In connection with retirement
The Explanatory Memorandum (EM) to the New Business Tax System (Capital Gains Tax) Bill 1999 makes the following comments about the requirement to be permanently incapacitated or retiring as one of the conditions for the concession:
1.68 One of the requirements of this concession for an individual small business taxpayer is that they must be either permanently incapacitated at the time of the CGT event, or at least 55 years old and using the capital proceeds for their retirement.
The provisions relating to the small business 15-year exemption do not define what is meant by the phrase 'in connection with a taxpayer's retirement', nor does it give any indication of the degree of retirement required in order to take advantage of this concession. It could be argued that the phrase 'in connection with retirement' means that the capital gain arising from the disposal of active assets is to be used to provide funds for a person's retirement rather than to precipitate retirement at the time of the CGT event. The words used in the EM support this interpretation.
The Advanced guide to capital gains tax concessions for small business 2010-11 (NAT 3359) also supports this view. It makes it clear that it is not necessary for there to be a permanent and everlasting retirement from the workforce. However, there would need to be at least a significant reduction in the number of hours worked or a significant change in the nature of the activities to be regarded as a retirement for the purposes of paragraphs 152-105(d) or 152-110(1)(d) of the ITAA 1997. The guide also provides that a CGT event may be 'in connection with your retirement' even if it occurs at some time before retirement.

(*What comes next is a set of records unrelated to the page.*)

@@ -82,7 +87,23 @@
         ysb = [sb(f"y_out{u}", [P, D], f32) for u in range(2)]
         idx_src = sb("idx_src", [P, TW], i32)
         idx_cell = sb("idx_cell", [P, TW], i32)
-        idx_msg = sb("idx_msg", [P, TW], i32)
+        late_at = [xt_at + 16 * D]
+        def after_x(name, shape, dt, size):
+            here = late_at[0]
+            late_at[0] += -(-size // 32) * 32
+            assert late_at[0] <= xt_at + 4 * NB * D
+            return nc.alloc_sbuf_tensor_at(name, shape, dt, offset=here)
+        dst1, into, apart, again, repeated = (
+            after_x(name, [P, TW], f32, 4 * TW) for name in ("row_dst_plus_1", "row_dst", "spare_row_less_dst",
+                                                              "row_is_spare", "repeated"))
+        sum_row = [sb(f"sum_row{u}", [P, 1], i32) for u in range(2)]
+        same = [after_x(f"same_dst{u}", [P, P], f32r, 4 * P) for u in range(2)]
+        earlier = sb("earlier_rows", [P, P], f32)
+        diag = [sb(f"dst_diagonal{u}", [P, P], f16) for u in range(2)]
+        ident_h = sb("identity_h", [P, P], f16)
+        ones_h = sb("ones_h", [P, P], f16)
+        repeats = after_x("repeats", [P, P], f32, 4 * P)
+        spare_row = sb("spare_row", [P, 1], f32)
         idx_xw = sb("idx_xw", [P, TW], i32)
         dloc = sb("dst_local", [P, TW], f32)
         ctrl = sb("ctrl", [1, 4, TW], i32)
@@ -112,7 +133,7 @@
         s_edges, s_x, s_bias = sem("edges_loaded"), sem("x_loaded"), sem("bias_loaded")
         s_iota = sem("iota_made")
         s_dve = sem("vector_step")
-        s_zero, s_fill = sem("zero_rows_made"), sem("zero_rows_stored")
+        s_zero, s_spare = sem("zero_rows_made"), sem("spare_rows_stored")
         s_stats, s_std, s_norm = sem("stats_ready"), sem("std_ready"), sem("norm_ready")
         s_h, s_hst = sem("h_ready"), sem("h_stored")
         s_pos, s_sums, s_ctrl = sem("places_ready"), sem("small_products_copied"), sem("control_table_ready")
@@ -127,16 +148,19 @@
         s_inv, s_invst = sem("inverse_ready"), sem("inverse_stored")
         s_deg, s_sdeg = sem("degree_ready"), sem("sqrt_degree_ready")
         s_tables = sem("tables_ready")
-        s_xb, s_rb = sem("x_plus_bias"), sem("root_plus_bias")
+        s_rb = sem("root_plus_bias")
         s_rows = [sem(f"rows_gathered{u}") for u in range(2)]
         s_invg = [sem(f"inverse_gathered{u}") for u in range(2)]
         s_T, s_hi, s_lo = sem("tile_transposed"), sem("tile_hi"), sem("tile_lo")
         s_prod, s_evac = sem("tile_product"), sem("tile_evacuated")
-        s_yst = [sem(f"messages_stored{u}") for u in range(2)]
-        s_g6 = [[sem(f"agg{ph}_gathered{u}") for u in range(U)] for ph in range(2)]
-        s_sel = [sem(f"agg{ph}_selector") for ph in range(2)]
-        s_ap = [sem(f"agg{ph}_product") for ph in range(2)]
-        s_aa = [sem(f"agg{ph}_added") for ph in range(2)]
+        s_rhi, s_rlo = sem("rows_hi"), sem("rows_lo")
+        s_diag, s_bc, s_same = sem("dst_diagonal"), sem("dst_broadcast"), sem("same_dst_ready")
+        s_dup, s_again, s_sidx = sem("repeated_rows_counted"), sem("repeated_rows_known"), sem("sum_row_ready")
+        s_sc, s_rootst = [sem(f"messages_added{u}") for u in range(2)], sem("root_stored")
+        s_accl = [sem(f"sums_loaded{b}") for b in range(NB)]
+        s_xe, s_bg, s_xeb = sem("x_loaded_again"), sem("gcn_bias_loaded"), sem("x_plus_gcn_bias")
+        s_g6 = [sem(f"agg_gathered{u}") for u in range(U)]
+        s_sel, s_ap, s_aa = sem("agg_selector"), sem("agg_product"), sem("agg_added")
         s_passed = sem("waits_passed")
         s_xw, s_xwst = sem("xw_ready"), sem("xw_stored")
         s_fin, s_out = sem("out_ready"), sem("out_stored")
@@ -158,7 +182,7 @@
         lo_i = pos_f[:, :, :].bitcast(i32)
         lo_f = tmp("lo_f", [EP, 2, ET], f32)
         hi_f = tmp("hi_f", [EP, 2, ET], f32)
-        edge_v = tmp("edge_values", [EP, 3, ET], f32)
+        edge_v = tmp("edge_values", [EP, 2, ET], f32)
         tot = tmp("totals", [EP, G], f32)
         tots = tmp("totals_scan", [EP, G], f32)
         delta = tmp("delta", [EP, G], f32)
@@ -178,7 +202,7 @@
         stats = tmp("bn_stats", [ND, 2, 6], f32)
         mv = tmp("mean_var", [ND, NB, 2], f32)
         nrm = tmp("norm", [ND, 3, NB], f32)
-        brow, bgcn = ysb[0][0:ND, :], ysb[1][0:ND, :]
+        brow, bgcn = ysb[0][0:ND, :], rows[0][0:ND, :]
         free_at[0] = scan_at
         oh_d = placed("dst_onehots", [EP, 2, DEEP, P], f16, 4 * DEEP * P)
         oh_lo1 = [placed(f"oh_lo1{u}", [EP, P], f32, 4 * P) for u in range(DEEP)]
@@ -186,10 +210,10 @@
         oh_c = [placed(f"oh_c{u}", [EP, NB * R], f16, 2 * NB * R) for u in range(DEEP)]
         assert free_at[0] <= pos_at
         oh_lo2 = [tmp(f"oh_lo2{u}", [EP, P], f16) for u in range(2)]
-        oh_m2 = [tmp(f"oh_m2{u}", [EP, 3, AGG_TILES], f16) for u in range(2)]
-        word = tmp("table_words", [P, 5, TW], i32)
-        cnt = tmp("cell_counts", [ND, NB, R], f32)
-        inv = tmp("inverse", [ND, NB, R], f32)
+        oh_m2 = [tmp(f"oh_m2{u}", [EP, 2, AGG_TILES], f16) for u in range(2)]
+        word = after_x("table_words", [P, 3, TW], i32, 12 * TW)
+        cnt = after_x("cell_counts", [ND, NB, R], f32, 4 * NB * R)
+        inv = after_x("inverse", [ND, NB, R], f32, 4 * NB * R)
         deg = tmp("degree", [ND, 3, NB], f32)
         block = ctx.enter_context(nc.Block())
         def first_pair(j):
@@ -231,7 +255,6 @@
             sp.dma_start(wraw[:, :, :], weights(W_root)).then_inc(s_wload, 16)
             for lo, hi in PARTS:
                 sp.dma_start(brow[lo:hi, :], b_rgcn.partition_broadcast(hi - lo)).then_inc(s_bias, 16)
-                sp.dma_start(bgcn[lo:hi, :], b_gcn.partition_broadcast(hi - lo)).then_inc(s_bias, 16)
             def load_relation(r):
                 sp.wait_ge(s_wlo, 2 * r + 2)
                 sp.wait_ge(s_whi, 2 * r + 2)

In this case, you will significantly change your duties and responsibilities subsequent to the sale. Although you will remain an employee, you will no longer be responsible for the operation of the business. Your continued service on a full-time basis for the transition year was a condition in the contract of sale. The EM and the guide provide that the retirement does not need to occur immediately following the event, however whether a particular case satisfies the conditions depends very much on the facts of the case.
Although there is a delay between the CGT event and your retirement, when taking your age and future plans into account, it is considered that there is a clear link between the sale of the business and your retirement. You will use the proceeds to fund their retirement. It is considered that the sale of the business was integral to your retirement plans. Accordingly, the CGT event is considered to have happened in connection with your retirement in accordance with paragraph 152-110(1)(d) of the ITAA 1997.